Однажды они поехали поздно, посмотреть на цветы в ночном освещении. Люлю зацепила веслом несколько лилий и протянула Левитану. И ее на всю жизнь поразило, что он бережно и грустно взял одну из них и поцеловал.

Лето уходило. Он тихо бродил по прибрежной аллее, осторожно спускался по глубоким лощинам, мягко ступая по голубовато-зеленому мху и останавливаясь отдохнуть возле тоненьких березок, которые, казалось, прислушивались к его трудному дыханию с таким же испугом, как Люлю. Смотрел на озера, которые переливались перламутром, словно гигантские раковины.

Темнело, и он брел в большой дом, вдыхая грустный осенний запах флоксов, которые Анна Николаевна насадила в несметном количестве, узнав, что он их любит. Левитан любовался всем этим, как драгоценностью, с которой надо расстаться.

Стало труднее наклоняться за грибами. И Левитан, посмеиваясь, утешал себя, что это еще не самое главное удовольствие, привязывающее его к жизни.

В Абрамцеве ходила трогательная легенда о том, как Гоголь подставлял грибы ближе к дорожке, чтобы стареющий Сергей Тимофеевич Аксаков мог их найти.

Смотря сверху на уютно устроившийся в траве гриб, немного похожий на церковь в лесу, Левитан вспоминал грибные экспедиции в Бабкине, умершего Николая Павловича, грибовидные зонты, под которыми трудились они с Кувшинниковой и Степановым в Саввинской слободе и Плёсе:

Была пора: наш праздник молодой

Сиял, шумел и розами венчался,

И с песнями бокалов звон мешался,

И тесною сидели мы толпой.

Розы, конечно, были победнее и поколючее, но все-таки это был «праздник молодой».
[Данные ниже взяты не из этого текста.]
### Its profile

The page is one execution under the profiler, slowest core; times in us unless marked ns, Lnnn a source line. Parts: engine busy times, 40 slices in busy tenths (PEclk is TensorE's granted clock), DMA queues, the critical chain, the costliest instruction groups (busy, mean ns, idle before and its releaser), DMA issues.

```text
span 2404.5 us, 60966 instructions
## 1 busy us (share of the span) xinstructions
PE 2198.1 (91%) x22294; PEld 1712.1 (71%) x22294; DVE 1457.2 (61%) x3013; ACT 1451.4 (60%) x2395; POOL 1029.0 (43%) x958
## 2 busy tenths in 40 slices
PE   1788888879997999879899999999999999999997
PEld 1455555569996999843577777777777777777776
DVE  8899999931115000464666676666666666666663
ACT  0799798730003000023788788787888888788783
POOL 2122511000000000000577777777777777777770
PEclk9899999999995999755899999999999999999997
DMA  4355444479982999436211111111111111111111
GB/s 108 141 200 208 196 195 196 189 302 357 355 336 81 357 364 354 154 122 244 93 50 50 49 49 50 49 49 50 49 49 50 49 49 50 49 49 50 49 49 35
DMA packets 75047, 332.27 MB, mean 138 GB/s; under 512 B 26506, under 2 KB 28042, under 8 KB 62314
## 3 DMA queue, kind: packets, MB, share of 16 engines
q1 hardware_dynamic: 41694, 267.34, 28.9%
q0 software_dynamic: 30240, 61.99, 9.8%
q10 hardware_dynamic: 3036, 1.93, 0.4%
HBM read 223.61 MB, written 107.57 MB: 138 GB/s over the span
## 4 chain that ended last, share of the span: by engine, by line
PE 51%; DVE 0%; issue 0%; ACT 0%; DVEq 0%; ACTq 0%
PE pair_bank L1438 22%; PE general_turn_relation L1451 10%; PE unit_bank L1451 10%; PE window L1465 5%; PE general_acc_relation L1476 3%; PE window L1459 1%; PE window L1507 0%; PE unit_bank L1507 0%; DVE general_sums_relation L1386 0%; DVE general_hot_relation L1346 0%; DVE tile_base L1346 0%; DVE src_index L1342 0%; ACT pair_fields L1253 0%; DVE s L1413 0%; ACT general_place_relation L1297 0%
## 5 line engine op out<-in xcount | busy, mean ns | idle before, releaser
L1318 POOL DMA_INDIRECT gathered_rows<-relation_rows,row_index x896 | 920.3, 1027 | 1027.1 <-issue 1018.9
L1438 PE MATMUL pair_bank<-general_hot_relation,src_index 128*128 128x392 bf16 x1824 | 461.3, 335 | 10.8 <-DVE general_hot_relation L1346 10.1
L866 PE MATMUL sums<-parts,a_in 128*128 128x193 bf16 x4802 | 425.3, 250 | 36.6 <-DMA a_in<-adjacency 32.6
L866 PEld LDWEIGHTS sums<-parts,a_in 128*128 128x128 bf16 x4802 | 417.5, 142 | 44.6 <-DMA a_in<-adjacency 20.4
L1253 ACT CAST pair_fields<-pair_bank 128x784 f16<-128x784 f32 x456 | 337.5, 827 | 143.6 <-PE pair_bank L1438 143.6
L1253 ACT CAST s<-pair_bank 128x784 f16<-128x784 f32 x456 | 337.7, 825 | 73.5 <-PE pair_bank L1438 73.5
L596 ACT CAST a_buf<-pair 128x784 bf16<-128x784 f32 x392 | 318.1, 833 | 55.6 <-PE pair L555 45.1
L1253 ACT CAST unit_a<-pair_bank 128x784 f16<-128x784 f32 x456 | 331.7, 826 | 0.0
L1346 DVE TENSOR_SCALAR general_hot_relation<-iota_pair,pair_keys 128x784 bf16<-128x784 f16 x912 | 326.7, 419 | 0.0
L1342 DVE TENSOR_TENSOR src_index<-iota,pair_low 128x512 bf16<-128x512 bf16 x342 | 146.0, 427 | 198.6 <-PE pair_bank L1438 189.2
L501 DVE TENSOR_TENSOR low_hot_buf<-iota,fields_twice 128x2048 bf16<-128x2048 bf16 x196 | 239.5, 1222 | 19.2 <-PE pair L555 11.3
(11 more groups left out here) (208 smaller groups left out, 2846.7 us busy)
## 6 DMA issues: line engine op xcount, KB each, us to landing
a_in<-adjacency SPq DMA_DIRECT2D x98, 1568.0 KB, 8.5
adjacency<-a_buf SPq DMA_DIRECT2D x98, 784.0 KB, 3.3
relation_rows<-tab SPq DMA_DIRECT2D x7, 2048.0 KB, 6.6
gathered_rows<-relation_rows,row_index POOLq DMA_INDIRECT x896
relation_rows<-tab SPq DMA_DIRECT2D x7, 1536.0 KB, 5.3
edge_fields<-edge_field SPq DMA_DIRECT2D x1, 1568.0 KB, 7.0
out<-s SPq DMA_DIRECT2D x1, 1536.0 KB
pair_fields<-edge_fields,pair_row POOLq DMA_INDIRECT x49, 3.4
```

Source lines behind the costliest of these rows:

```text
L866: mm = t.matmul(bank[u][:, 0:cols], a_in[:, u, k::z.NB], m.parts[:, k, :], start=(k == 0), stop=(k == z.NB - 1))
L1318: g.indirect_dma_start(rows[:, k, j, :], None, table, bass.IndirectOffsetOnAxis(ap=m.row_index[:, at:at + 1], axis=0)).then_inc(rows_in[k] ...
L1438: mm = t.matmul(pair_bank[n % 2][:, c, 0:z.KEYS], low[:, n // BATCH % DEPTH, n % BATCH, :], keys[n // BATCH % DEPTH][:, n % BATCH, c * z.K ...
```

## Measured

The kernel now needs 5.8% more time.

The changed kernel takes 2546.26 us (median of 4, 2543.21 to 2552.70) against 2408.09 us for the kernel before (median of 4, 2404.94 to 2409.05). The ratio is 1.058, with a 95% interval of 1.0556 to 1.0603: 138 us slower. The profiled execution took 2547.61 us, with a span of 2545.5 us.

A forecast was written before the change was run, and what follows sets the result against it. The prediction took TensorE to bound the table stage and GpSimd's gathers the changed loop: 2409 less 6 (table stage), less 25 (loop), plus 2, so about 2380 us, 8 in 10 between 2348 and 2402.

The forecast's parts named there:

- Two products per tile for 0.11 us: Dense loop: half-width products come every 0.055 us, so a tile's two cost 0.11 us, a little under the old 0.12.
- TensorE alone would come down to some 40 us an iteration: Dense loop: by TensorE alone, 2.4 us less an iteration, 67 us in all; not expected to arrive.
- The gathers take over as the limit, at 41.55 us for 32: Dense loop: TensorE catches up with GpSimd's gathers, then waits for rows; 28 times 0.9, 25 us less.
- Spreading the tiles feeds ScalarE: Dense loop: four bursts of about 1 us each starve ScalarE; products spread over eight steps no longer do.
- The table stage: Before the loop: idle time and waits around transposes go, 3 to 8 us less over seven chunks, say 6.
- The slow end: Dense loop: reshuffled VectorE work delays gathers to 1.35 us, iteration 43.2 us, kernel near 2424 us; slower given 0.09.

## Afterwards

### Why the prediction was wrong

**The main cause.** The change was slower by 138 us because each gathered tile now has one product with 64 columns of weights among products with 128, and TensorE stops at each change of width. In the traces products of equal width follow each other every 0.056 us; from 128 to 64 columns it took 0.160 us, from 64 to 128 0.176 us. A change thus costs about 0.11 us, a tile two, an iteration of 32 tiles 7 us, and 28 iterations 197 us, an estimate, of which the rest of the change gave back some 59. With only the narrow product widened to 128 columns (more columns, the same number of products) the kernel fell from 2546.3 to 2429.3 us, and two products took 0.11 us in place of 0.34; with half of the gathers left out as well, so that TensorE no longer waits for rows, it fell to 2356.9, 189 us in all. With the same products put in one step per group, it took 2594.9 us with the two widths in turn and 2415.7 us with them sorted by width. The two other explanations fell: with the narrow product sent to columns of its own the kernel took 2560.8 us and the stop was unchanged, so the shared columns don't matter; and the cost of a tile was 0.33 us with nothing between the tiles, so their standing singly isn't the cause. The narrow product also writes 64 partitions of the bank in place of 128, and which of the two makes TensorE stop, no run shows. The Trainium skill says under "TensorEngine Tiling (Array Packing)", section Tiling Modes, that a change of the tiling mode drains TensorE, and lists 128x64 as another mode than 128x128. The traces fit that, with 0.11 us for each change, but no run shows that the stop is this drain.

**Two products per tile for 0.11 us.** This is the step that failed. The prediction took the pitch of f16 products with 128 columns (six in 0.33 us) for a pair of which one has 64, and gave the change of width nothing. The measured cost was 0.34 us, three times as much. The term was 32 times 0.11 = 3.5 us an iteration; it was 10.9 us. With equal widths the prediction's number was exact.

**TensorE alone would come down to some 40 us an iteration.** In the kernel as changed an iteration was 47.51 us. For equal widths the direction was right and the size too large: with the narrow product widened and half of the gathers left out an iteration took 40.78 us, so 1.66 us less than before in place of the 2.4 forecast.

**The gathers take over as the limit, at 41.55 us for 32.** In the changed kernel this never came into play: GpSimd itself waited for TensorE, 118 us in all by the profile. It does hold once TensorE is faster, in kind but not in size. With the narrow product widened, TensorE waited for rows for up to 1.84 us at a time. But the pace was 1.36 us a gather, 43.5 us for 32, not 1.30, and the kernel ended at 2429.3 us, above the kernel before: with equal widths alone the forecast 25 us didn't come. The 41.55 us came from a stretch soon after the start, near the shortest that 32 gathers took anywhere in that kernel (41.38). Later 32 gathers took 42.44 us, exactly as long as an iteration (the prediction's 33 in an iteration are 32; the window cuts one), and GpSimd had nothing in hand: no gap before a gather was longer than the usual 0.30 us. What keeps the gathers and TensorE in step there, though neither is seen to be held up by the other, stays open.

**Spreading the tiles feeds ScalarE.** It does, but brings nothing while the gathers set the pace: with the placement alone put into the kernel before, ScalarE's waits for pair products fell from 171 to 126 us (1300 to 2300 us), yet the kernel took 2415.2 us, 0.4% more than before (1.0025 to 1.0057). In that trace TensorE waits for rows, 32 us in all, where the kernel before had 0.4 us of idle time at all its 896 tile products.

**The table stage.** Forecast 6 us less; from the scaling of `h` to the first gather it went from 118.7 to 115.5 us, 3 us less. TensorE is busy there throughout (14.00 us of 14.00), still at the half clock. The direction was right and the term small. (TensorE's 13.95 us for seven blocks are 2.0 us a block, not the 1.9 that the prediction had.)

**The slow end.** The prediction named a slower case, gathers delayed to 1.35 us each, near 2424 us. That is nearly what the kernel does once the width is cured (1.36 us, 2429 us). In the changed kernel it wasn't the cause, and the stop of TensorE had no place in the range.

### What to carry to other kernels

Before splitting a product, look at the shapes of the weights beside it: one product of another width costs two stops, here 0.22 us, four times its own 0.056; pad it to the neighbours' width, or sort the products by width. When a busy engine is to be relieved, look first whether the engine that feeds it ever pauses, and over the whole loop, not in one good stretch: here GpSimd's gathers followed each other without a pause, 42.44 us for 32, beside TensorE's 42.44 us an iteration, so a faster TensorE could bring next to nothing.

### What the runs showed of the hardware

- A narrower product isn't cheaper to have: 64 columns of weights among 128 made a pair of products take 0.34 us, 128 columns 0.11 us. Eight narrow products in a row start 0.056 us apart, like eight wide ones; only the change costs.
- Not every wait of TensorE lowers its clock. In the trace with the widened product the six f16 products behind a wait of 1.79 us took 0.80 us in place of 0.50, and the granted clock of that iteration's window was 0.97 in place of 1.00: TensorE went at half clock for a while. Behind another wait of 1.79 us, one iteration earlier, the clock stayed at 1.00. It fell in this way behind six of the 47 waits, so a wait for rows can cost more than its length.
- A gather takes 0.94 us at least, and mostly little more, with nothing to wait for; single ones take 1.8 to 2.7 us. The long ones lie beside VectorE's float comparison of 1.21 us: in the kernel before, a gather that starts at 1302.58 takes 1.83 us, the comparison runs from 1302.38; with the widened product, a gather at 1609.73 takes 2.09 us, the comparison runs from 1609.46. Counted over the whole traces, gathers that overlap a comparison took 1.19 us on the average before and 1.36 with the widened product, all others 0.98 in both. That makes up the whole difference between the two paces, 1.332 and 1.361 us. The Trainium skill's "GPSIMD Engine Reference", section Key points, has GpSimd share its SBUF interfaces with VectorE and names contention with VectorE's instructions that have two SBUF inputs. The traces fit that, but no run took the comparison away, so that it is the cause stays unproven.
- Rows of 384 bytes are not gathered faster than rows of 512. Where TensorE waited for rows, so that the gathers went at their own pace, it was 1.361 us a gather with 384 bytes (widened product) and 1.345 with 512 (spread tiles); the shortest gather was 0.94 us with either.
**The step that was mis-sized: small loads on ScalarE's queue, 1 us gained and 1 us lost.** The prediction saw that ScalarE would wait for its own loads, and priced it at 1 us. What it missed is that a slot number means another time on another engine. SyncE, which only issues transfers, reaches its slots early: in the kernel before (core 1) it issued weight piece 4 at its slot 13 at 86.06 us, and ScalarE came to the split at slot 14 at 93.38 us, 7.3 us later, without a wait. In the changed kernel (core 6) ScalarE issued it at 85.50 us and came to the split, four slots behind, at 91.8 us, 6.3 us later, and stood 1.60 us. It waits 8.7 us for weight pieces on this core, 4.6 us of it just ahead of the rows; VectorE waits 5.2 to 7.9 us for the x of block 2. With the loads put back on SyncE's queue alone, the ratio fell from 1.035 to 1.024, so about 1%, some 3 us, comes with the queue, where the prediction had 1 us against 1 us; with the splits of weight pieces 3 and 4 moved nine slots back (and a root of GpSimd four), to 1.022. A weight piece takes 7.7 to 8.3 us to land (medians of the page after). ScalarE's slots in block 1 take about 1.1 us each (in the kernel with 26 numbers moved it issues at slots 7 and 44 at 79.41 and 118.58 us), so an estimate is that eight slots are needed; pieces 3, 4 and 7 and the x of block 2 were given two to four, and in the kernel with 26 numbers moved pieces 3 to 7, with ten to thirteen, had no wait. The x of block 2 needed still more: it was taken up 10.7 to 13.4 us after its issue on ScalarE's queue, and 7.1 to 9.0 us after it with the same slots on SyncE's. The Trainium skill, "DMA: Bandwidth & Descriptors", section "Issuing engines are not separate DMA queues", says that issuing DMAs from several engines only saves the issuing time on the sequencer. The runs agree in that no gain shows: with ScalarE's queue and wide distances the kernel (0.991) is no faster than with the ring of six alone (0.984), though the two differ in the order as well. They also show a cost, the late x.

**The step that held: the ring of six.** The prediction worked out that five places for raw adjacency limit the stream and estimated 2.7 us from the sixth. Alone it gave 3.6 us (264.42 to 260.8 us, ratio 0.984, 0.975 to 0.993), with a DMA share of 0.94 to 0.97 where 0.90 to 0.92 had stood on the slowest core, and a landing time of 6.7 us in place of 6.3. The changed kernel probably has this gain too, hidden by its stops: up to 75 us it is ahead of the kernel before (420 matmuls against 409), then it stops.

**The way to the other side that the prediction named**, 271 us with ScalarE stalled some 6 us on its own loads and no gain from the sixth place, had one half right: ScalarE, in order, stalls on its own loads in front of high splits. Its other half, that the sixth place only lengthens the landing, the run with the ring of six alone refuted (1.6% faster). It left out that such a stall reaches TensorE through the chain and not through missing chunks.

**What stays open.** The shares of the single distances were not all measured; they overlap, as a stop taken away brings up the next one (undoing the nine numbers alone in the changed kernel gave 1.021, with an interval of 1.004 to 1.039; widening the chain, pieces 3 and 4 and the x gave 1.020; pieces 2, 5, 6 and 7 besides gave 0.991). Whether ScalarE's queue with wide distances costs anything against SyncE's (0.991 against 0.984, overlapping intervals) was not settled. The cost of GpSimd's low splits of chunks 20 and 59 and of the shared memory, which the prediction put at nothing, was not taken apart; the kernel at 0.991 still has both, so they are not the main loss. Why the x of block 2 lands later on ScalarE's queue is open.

В октябре Левитан все-таки съездил в Мелихово и застал друга за сочинением пьесы, которую сам автор ругательски ругал: много разговоров о литературе, мало действия, пять пудов любви!

Чехов дразнил Левитана тем, что опять, как сорока-воровка, натаскал в пьесу всяких разностей из житья-бытья своих приятелей.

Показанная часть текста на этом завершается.